Et effectivement, en juillet 2018 un avant-projet de loi a été envoyé pour avis au autorités régionales. Les provinces en Région flamande se sont montrées critiques, et même négatives à l’égard de cet avant-projet (ou n’ont même pas donné d’avis) [[vii]]. La Note de politique générale du ministre de la Justice pour 2019 suggère que l’objectif est en vue : «Enfin, l’avis des différentes régions relatif à la reconnaissance du bouddhisme comme courant philosophique non-confessionnel a été sollicité. Cette reconnaissance éventuelle sera discutée au sein du gouvernement dès réception de ces avis.» [[viii]]

-4- Simultanément, le député Elio Di Rupo (lui-même jadis premier ministre responsable pour de l’avancement du dossier de reconnaissance entre 2011 et 2014) s’est réintéressé à ce  dossier, comme le montrent les deux questions parlementaires posées le 23 août 2018 au ministre Koen Geens:

«1. Pourriez-vous indiquer l’état d’avancement de cette procédure de reconnaissance du bouddhisme en Belgique? 

2. En tant que ministre fédéral ayant la tutelle sur les cultes, vous êtes compétent pour cette possible reconnaissance mais celle-ci aurait également un impact sur les entités fédérées. Avez-vous entamé des discussions avec les Communautés et Régions concernant la demande de l’UBB? Le cas échéant, pouvez-vous m’informer de la teneur de cette concertation?» [[ix]].

Fin 2018 les questions sont toujours restées sans réponse, mais les réactions officielles de la Région flamande laissent entrevoir un possible obstacle dans cette concertation entre niveau fédéral et niveau régional/communautaire. Il suffit de relire l’avis négatif (circonstancié) de la province Anvers dans le cadre de la consultation régionale sur l’avant-projet de loi [[x]]. L’avant-projet est considéré prématuré et difficile à intégrer dans le système du droit des cultes. Entretemps, la démission du premier ministre Charles Michel en décembre 2018, semble conduire le gouvernement à se limiter aux affaires courantes……

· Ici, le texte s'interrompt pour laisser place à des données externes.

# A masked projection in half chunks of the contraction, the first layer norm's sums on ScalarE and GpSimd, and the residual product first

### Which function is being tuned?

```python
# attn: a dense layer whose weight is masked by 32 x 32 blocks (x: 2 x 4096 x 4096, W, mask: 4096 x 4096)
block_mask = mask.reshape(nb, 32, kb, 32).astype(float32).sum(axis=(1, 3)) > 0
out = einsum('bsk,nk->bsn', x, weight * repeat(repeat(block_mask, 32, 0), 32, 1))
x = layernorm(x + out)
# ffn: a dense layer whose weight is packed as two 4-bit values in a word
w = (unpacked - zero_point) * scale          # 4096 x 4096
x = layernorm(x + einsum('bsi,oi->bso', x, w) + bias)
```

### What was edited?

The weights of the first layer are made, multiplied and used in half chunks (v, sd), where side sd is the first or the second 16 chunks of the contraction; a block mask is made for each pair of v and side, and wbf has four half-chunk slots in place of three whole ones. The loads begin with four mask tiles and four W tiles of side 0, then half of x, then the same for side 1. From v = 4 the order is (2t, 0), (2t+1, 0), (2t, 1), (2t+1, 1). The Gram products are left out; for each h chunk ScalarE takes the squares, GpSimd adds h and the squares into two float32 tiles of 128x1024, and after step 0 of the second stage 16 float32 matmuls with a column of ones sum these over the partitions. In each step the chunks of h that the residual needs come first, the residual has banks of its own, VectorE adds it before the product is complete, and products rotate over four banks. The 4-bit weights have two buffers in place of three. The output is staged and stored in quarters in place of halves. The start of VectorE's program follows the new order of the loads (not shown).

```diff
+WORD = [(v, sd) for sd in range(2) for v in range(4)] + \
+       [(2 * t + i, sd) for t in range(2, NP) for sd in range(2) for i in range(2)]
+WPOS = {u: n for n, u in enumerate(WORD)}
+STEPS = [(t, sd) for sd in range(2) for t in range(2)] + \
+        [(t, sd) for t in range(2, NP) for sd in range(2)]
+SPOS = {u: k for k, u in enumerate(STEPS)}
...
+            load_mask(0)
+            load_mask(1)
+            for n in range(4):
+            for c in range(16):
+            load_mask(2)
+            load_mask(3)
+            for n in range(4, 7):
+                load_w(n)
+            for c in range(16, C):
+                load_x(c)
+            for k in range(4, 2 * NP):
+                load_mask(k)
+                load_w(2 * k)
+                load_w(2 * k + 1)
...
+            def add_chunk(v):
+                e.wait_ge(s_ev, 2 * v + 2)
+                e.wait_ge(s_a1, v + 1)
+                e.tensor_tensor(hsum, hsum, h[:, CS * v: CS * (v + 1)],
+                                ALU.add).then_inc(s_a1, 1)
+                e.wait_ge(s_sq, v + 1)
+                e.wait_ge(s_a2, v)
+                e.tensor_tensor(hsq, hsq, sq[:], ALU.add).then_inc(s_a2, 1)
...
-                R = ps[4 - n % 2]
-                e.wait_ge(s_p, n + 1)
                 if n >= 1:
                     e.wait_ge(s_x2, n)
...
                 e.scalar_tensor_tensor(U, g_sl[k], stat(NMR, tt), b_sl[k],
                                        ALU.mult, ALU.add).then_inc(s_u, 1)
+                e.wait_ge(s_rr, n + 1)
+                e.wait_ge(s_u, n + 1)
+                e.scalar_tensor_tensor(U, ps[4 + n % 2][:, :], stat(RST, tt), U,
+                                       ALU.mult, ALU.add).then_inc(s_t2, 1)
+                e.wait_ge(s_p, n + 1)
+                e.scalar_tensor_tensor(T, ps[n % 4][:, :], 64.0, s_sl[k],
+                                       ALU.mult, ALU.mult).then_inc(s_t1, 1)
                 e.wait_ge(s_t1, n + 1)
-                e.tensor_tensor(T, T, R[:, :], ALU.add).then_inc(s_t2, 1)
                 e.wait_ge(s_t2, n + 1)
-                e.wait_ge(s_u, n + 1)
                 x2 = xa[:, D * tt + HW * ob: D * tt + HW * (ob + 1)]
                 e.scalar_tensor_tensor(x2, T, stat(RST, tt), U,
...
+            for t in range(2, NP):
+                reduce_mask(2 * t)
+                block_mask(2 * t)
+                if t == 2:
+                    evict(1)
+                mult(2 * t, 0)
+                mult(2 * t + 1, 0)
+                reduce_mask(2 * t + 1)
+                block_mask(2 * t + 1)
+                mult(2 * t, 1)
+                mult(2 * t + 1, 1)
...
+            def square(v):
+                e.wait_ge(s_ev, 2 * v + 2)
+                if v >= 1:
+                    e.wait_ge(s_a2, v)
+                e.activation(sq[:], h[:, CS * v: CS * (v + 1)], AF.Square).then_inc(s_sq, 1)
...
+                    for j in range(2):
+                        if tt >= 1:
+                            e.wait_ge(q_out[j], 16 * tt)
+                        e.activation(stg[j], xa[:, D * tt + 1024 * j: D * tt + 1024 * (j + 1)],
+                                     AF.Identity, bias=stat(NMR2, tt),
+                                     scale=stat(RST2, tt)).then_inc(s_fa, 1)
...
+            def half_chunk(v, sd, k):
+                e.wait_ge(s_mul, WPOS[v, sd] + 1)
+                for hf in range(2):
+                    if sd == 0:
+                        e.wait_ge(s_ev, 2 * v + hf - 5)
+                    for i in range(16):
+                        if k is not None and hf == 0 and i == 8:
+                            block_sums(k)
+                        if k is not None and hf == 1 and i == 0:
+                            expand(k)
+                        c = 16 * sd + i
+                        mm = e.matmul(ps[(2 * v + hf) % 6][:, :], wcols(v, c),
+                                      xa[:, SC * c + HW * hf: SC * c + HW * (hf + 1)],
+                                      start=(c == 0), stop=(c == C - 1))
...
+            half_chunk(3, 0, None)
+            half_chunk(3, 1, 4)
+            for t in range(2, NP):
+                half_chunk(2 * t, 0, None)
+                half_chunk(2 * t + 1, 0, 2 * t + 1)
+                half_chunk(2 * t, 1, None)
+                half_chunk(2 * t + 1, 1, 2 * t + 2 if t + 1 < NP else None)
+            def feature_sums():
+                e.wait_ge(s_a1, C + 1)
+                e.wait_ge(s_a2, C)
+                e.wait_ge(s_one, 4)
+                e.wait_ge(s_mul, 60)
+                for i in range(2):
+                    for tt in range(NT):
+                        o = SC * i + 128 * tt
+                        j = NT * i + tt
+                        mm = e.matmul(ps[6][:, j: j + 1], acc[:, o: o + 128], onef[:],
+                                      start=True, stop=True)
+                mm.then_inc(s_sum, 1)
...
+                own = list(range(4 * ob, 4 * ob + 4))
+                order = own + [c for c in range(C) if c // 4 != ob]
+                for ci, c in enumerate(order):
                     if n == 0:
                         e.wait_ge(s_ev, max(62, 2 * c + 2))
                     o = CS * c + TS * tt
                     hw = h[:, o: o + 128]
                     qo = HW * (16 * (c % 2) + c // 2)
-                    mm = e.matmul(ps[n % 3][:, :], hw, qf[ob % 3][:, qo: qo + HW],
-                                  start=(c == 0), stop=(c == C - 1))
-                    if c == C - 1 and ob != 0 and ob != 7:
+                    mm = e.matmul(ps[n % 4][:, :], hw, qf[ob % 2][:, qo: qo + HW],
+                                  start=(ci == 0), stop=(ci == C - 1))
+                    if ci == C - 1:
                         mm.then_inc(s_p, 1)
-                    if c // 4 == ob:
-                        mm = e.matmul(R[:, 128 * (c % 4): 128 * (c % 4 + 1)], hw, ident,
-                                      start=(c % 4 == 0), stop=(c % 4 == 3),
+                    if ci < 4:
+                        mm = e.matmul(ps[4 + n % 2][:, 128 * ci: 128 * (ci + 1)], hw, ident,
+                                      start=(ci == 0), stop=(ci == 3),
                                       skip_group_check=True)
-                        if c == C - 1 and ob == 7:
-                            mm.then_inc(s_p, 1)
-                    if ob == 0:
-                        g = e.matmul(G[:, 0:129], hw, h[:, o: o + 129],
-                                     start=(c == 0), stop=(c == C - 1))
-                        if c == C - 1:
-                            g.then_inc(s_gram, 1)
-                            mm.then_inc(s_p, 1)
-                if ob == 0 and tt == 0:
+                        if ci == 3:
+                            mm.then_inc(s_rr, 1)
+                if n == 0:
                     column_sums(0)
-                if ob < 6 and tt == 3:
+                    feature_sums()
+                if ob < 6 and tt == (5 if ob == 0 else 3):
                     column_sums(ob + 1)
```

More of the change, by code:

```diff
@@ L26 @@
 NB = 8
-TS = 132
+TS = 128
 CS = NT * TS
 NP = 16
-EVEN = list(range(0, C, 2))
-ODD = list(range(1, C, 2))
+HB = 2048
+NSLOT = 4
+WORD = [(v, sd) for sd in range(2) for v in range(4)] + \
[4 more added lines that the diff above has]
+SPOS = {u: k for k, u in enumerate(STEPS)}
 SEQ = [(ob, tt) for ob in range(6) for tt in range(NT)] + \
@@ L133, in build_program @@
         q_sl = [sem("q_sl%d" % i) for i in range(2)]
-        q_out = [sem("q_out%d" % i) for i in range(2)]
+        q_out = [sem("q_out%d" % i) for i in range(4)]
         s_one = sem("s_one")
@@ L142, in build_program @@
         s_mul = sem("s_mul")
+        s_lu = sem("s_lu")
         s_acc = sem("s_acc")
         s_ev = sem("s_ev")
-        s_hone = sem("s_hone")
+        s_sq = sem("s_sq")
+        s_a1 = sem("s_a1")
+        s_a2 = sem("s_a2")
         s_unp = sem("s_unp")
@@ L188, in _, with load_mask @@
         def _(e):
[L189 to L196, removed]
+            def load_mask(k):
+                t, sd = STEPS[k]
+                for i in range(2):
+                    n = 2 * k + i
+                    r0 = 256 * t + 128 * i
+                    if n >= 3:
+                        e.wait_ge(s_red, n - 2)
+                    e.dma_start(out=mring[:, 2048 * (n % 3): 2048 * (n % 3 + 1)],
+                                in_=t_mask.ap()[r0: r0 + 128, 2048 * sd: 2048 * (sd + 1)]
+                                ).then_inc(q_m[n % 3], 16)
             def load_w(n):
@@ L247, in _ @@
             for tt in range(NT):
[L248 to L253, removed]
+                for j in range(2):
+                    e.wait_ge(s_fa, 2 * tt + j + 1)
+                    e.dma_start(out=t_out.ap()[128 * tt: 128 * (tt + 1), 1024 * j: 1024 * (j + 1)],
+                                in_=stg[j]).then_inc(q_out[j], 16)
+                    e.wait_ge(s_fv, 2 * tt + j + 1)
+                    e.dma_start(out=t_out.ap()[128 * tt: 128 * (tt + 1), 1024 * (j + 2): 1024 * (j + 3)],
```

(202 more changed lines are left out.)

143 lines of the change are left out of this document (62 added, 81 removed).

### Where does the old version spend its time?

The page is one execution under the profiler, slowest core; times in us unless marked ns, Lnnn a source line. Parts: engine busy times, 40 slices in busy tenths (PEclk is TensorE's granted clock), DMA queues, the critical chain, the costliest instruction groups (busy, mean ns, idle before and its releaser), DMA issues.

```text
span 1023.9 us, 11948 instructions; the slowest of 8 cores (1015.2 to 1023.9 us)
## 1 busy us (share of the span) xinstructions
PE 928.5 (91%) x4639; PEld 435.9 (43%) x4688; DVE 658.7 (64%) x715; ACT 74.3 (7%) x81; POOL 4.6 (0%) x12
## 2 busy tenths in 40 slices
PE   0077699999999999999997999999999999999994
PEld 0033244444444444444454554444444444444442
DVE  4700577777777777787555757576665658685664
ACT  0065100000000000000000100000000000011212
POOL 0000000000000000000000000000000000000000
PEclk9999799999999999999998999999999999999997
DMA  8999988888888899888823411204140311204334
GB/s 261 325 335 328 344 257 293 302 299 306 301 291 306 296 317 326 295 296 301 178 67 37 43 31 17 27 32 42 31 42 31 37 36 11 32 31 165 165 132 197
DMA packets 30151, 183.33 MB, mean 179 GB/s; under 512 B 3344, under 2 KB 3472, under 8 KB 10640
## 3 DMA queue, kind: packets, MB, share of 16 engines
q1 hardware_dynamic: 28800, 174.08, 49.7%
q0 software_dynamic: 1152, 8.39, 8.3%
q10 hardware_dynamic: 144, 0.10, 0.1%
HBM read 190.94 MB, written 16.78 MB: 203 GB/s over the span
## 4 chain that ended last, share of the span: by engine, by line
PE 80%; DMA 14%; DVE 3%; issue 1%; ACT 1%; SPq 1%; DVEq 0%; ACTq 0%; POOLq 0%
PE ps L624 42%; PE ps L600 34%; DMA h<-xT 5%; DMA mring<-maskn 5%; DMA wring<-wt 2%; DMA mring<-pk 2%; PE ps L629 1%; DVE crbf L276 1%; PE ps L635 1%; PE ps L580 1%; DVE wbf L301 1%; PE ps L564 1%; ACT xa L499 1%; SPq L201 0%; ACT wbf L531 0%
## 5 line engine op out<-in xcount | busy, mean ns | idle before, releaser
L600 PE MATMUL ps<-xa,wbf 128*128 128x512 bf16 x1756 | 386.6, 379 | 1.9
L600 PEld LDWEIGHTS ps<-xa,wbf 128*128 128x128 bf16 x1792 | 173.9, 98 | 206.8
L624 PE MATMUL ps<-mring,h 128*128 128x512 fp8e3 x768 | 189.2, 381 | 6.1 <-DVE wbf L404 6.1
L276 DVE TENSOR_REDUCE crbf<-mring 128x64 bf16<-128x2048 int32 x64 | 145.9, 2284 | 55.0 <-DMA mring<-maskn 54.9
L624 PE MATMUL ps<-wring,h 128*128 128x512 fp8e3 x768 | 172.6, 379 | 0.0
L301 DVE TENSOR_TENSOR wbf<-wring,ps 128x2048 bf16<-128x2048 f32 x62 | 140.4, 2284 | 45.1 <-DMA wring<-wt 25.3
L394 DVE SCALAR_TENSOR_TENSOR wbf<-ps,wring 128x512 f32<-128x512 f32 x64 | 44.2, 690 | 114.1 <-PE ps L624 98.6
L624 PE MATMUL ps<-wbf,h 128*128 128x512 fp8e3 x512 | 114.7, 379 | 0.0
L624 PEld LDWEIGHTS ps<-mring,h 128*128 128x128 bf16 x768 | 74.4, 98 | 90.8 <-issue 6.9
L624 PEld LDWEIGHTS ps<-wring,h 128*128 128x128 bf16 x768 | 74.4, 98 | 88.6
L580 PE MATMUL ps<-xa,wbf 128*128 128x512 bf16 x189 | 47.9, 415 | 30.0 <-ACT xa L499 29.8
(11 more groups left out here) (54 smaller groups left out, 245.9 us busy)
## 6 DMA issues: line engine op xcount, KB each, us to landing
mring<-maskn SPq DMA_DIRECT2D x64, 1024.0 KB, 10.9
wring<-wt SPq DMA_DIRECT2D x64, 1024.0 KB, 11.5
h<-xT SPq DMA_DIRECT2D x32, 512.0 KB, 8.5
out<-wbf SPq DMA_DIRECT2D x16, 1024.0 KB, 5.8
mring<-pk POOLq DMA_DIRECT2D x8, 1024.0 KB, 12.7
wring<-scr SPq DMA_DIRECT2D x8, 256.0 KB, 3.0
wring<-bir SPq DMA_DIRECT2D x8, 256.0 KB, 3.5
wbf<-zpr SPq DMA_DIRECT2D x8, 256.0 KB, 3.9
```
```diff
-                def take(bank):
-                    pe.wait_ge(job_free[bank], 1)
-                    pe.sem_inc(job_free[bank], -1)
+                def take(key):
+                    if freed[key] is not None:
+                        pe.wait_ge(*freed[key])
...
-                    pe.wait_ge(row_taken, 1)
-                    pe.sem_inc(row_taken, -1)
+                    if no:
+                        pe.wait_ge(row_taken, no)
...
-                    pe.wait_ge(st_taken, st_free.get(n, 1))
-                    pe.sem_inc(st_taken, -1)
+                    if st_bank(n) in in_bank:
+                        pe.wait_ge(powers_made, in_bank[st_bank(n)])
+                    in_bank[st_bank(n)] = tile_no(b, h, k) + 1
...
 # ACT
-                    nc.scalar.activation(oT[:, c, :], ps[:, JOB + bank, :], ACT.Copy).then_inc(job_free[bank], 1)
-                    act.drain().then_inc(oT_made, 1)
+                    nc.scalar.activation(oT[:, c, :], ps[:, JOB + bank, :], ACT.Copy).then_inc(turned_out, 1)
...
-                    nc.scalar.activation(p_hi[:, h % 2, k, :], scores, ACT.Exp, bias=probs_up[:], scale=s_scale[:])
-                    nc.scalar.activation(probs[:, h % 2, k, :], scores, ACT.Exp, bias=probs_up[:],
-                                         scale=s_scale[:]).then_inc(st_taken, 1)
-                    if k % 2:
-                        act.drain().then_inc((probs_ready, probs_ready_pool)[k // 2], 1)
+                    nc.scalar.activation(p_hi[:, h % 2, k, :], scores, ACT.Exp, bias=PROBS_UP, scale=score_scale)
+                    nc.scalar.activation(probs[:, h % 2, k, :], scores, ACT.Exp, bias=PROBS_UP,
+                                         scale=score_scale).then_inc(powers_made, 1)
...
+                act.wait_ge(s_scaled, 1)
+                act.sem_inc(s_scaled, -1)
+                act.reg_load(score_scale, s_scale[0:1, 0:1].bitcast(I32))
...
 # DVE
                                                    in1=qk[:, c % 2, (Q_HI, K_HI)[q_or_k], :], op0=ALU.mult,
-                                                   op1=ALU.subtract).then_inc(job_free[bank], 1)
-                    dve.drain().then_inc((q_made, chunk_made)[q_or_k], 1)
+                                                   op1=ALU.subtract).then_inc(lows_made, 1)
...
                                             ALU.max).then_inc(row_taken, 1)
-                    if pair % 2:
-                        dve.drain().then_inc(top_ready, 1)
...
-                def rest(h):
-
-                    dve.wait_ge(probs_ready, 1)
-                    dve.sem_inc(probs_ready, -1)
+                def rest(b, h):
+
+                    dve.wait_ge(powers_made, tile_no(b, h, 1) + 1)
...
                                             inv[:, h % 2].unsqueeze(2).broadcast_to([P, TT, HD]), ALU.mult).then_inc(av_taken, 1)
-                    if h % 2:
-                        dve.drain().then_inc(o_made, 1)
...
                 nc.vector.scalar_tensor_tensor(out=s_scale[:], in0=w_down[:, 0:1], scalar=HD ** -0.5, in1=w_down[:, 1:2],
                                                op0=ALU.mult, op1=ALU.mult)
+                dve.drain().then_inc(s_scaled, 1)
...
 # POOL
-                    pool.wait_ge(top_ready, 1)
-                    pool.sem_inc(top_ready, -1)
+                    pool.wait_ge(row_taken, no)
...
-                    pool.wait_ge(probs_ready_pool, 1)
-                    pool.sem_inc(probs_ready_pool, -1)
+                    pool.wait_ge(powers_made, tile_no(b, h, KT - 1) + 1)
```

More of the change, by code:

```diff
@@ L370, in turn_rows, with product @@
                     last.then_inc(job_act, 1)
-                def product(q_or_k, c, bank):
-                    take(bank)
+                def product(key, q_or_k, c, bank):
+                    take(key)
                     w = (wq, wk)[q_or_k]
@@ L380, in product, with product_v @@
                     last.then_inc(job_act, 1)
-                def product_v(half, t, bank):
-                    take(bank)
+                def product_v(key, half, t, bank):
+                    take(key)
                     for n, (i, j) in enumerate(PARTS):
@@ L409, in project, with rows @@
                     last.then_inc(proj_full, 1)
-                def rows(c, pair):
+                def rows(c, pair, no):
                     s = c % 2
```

-5- La réponse la plus claire quant à savoir si les autorités fédérales ont une volonté sincèrede faire avancer le dossier se trouve en fait dans les budgets. Depuis novembre 2018, le budget de la Justice 2019 était en cours d’examen à la Chambre. Comparé avec les budgets précédents, le budget initial de 2019 prévoyait un financement réduit pour la structuration du bouddhisme; il s’agissait en fait des moyens octroyés depuis 2008 à la coupole Union bouddhique de Belgique (UBB)[[xi]] mentionnée ci-dessus. Pour les traitements et pensions des délégués bouddhistes (art. 181 Constitution) rien n’était prévu dans ce budget 2019, ce qui est normal, vu que le bouddhisme n’est toujours pas reconnu. Ce budget est cette fois caduc en raison de la démission du Gouvernement.

-6- Depuis dix ans déjà le législateur octroyait l’UBB des subsides annuels [[xii]]Dès le début, en 2008, le ministre de la Justice en avait indiqué la perspective: «L’Union bouddhique de Belgique se voit octroyer une subvention, dont le montant est fixé sur une base annuelle en fonction de l’avancement du dossieraprès concertation préalable avec l’Union bouddhique de Belgique. Cette subvention vise à donner une structure au bouddhisme en Belgique. Si à l’issue de cette structuration il s’avère que le bouddhisme en tant que philosophie non confessionnelle remplit les critères de reconnaissance définis par l’autorité fédérale, la procédure de reconnaissance définitive pourra être entamée dans le cadre d’une deuxième étape législative» [[xiii]].

-7- Cet octroi de subventions, conditionnel, fait état de l’application de “critères de reconnaissance définis par l’autorité fédérale”. Le droit des cultes attend depuis longtemps de tels critères. Un accord de coopération, conclu en 2004, annonça déjà une «législation fédérale spécifique sur les critères de reconnaissance»[[xiv]]. Quatorze ans plus tard, il n’ y a pas de trace d’une telle législation, même pas une avant-projet de loi. Or, on peut noter qu‘en 2010 déjà le Groupe de travail Christians-Magits a présenté une proposition pour une législation fédérale dans laquelle cette question des critères de reconnaissance faisait l’objet d’une piste de réponse [[xv]] ; depuis lors, rien ne s’est donc passé.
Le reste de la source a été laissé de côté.